The currently planned peripherals are much more modest in scope, but they also morphed quite a bit. The processor can now do 24-bit addressing natively, the current microcode uses all of the available ROM space and a bunch of cards have joined forces. The current state of affairs looks like this:

  • MEM: (tentative design) 512 kWords or 1 MWord of RAM, 512 KWords of ROM. Multiple cards can be installed. If density allows, there'll be more chip sockets for RAM.
  • INT: 8 interrupt controller board.
  • DFP: a big card containing both a remote debugging system and front panel drivers.
  • TTY: serial port card, possibly colocated with…
  • IDE: one or two IDE sockets for two or four IDE drives. (or CF cards, but I like the possibility of having some clunky old drive)
  • SND: MIDI sound output. Possibly collocated with…
  • VDU: a graphics card that does text at 80×30 and 40×30, and graphics at combinations of 160, 320, 640 columns and 120, 240, 480 rows using 64 colours. The new VDU card fits inside a CPLD and also includes a PS/2 interface.
  • RTC: Real-time clock, timers.

I've built the MEM and DFP boards to pre-2019 specs and the computer was working on them.

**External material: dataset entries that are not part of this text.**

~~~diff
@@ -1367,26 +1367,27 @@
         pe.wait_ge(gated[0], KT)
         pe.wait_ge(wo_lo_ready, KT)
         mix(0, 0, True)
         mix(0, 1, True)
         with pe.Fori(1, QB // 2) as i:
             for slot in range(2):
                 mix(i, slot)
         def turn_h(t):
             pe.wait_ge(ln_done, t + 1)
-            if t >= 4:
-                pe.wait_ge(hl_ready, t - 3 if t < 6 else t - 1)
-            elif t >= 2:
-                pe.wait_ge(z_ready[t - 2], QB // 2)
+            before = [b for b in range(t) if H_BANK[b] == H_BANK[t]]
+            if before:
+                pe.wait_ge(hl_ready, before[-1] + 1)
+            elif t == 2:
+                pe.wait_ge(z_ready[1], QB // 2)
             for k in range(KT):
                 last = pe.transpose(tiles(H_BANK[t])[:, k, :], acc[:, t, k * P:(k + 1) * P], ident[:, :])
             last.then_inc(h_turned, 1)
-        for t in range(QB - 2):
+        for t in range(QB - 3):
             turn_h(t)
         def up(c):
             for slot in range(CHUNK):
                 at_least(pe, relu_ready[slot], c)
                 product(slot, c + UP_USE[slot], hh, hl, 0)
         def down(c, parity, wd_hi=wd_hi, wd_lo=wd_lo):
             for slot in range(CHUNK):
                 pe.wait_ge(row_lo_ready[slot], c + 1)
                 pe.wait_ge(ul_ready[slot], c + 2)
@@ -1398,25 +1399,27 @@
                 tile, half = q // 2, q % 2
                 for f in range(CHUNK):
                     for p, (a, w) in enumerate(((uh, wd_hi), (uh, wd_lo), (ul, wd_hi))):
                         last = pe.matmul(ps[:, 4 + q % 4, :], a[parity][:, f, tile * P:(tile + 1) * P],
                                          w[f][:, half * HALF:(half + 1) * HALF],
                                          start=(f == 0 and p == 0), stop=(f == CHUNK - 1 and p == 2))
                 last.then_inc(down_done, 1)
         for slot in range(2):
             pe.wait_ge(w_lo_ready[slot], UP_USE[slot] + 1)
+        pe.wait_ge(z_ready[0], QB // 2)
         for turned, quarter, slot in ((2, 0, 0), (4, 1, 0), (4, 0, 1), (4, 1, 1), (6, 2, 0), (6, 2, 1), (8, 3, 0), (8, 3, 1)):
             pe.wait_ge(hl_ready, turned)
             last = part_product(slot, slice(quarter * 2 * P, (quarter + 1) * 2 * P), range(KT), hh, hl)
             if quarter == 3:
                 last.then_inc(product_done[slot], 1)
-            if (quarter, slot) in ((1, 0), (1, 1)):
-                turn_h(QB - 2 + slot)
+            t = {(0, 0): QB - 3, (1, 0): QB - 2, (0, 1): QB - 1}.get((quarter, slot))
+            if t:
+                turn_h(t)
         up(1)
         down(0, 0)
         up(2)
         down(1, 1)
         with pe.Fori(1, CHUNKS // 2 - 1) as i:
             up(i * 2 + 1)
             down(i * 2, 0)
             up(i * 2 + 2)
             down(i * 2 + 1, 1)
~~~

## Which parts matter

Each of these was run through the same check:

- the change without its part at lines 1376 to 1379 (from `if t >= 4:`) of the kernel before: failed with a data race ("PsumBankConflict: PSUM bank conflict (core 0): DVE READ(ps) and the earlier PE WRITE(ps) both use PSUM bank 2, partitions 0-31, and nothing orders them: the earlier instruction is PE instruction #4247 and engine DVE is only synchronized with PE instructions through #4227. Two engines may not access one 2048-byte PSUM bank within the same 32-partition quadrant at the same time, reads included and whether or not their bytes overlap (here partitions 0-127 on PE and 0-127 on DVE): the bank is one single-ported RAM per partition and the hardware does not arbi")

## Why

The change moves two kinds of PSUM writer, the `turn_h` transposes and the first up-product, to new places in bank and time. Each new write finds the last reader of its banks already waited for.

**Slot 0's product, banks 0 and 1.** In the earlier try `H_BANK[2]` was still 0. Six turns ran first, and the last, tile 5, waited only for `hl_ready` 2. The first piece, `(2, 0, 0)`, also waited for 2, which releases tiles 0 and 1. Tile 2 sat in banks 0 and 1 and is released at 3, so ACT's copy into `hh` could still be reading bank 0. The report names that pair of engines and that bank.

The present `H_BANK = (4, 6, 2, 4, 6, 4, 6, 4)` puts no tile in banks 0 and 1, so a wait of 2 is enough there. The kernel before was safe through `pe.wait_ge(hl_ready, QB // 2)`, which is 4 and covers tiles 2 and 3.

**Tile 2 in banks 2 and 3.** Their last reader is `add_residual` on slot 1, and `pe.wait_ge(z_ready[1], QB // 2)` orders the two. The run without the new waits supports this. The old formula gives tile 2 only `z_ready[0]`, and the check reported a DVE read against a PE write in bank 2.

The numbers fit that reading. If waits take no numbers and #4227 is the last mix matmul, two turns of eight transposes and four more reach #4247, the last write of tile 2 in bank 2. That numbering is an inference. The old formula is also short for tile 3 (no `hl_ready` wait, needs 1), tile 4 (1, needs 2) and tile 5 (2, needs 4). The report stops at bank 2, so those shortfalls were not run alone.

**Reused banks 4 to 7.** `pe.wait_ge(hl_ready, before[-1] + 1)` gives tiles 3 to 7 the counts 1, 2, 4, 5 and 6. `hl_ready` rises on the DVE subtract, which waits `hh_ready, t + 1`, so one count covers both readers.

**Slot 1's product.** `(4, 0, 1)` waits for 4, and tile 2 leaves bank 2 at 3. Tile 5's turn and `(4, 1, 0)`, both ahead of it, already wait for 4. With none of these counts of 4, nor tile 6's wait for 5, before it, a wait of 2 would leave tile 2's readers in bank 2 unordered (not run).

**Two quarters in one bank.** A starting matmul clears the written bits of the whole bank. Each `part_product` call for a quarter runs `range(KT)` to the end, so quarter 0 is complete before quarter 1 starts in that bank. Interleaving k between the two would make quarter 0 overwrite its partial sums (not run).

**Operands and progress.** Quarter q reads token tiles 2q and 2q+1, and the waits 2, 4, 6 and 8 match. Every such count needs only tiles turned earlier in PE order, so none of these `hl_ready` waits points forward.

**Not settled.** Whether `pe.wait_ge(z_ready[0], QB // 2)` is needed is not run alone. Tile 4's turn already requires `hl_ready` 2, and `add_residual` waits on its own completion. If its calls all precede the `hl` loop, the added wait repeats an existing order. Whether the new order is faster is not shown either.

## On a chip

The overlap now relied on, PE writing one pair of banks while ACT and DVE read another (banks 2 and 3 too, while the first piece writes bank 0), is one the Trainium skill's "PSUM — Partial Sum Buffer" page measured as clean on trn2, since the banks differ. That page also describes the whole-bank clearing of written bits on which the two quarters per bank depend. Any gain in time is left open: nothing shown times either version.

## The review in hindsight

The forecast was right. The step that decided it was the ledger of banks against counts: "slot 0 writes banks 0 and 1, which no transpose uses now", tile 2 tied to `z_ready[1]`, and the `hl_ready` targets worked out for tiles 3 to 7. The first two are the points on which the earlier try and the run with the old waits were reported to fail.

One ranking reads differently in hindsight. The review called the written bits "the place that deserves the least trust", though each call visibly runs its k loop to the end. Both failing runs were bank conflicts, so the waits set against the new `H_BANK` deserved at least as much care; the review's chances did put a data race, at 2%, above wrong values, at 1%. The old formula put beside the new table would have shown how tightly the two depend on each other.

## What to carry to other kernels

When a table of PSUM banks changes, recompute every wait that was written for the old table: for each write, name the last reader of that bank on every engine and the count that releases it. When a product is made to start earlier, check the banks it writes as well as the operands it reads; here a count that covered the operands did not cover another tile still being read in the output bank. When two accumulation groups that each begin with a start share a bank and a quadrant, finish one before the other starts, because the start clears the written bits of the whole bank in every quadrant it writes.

The 2019 redesign goes for proper PCBs for everything, so things are taking a little extra time.

Front Panel

I was really proud of the front panel before the 2019 redesign, it worked great and showed the computer's entire status. There's support for up to 160 lights, 31 switches and two keylocks for that PDP-8 feel.

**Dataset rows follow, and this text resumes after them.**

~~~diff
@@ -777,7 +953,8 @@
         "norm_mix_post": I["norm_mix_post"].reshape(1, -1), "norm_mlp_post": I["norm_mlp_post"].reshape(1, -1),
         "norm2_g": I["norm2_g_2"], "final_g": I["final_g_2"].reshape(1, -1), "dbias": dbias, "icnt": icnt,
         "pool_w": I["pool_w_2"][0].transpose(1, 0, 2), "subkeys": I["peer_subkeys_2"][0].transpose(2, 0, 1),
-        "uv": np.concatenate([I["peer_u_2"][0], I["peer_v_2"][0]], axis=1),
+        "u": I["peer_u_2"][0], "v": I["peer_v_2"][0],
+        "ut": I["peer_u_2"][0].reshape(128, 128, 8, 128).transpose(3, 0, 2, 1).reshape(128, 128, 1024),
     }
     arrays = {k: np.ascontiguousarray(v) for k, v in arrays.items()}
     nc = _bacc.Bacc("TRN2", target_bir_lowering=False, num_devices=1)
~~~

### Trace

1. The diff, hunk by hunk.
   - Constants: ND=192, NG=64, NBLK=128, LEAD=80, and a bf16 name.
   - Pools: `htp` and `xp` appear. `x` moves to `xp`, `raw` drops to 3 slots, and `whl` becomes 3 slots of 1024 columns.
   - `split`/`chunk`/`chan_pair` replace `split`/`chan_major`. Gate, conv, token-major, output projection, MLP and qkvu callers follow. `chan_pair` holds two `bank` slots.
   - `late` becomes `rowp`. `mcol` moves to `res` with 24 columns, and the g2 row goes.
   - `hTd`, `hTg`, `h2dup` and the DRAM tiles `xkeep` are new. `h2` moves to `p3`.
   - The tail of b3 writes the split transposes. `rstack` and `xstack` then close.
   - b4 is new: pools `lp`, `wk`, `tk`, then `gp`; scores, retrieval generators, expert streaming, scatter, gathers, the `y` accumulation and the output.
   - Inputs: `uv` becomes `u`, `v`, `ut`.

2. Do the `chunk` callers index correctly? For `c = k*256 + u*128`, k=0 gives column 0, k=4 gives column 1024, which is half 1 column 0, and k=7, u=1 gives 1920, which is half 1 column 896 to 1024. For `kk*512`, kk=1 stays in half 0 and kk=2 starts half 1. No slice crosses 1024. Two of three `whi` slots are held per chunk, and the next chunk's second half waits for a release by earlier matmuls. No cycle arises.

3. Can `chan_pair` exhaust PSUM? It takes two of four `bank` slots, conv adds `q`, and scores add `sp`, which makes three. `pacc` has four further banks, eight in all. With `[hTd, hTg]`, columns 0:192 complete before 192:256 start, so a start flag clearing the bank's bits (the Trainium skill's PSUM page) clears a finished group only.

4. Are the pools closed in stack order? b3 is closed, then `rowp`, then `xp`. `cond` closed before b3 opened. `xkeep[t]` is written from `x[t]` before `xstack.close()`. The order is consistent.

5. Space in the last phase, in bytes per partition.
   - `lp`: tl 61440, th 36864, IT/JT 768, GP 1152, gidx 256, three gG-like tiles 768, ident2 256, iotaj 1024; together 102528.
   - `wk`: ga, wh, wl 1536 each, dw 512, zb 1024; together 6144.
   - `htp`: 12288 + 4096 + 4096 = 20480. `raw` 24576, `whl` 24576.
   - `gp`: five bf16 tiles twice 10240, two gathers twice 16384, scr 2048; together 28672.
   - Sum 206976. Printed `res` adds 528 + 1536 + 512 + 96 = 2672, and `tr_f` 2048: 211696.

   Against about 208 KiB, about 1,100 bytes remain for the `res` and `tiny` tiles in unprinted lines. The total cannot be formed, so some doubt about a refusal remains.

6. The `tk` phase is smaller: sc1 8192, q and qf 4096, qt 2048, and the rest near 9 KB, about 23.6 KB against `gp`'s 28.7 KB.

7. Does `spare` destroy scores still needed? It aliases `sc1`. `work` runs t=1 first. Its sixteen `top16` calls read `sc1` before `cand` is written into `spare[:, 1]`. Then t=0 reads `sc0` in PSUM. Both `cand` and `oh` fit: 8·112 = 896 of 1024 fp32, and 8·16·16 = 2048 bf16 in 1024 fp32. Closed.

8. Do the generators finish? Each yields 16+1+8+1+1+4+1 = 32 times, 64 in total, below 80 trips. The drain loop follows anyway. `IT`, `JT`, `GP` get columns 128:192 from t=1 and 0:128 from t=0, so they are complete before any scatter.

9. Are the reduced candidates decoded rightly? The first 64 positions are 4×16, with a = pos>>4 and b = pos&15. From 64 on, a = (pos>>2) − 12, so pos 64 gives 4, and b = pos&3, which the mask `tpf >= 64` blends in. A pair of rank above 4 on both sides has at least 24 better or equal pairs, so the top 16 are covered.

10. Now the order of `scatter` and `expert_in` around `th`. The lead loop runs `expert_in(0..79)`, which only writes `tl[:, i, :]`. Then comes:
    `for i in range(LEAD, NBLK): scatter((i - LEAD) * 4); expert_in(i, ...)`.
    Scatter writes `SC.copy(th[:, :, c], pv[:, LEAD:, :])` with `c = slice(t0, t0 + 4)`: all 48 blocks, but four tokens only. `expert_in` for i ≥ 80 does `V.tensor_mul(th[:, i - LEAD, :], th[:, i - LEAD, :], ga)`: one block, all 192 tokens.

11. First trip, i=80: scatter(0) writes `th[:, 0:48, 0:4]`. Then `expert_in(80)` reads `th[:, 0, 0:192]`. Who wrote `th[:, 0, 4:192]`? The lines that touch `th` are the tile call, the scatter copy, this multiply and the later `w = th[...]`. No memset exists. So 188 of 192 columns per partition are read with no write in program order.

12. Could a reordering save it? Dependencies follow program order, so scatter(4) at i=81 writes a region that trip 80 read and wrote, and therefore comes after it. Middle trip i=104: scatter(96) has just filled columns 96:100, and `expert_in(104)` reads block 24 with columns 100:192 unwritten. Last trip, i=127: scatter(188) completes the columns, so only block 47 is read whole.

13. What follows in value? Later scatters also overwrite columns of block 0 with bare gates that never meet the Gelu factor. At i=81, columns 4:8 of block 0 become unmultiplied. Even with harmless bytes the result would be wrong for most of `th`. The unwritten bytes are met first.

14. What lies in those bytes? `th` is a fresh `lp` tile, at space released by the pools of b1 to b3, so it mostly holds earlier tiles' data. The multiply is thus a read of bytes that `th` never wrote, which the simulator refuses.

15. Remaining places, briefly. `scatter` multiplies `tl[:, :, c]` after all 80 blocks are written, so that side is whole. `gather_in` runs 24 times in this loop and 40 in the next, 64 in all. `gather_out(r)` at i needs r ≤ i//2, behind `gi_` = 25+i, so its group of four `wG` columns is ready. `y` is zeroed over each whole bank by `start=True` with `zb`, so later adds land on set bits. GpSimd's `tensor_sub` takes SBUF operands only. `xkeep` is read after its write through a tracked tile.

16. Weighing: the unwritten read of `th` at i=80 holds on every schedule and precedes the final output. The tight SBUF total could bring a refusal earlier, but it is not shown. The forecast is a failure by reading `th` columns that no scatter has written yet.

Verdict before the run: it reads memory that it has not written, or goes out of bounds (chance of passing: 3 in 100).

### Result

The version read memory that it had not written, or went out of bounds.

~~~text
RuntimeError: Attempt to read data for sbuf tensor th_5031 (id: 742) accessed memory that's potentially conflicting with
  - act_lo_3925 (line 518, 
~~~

The downside was the wiring: there were no fewer than five 50-wire ribbon cables going to this crazy bastard.

The 2019 redesign keeps the layout, but can no longer display as much of the computer's status on the front panel. I'm working on it. On the upside, it now serialises data transmission and only a single 40-pin cable is needed.

To cut costs, the original front panel was made out of eight modules, each with up to 20 LEDs. The new front panel is made out of four modules, each with up to 40 LEDs. Each module daisy-chains to the next.

Switches are mounted on a separate plate and wired to a break-out board, or the closest front panel modules on the 2019 version.

The Case

Two words: wood paneling. Well, and a black acrylic front piece. The rest will depend on how big the card cage gets, but I'll scratch make the case out of sheet aluminium and wood.

Documentation

There's just too much of it. The documentation was initially in LaTeX and got up to 500 pages before I gave that up and started converting it to HTML.

The 2019 redesign will need a redo of most of this, sadly, but the current documents for hardware that's currently around are available at https://www.bedroomlan.org/hardware/cft/book/.

Software and Hardware Tools

I had to make my own tools for some of this, and wanted to make my own for some other parts.

Hardware tools include Flashprog, a zero-parts flash programmer with a modern serial interface. The interface formed the basis of the DEB and DFP cards' remote debugging interface and I'm quite happy with it.

Software tools include:

  • The Microcode Assembler, also available on Github as https://github.com/alexiosc/mcasm.
  • The CFT Assembler, written purely in Python and roughly based on PDP-8 Assemblers, but with some modern extras like namespaces and simple macros.
  • Too many emulators to speak of!
    • A basic microcode-level emulator in Python to verify the original design. This one is dead and buried, but still in the repository.
    • A Verilog emulator used to verify the hardware.
    • A C emulator that's fast enough to run software on.
    • A Javascript microcode-level emulator that runs on the web. It's very slow, but it shows how the front panel works.
    • A newer JS-based emulator meant to me much faster. Still largely in the works, because I prefer the C-based emulator for testing.
  • A testing framework that can run test suites on any emulator we can use.
  • A basic Operating System for the CFT.
  • A self-documenting Forth interpreter written in Assembly and Forth.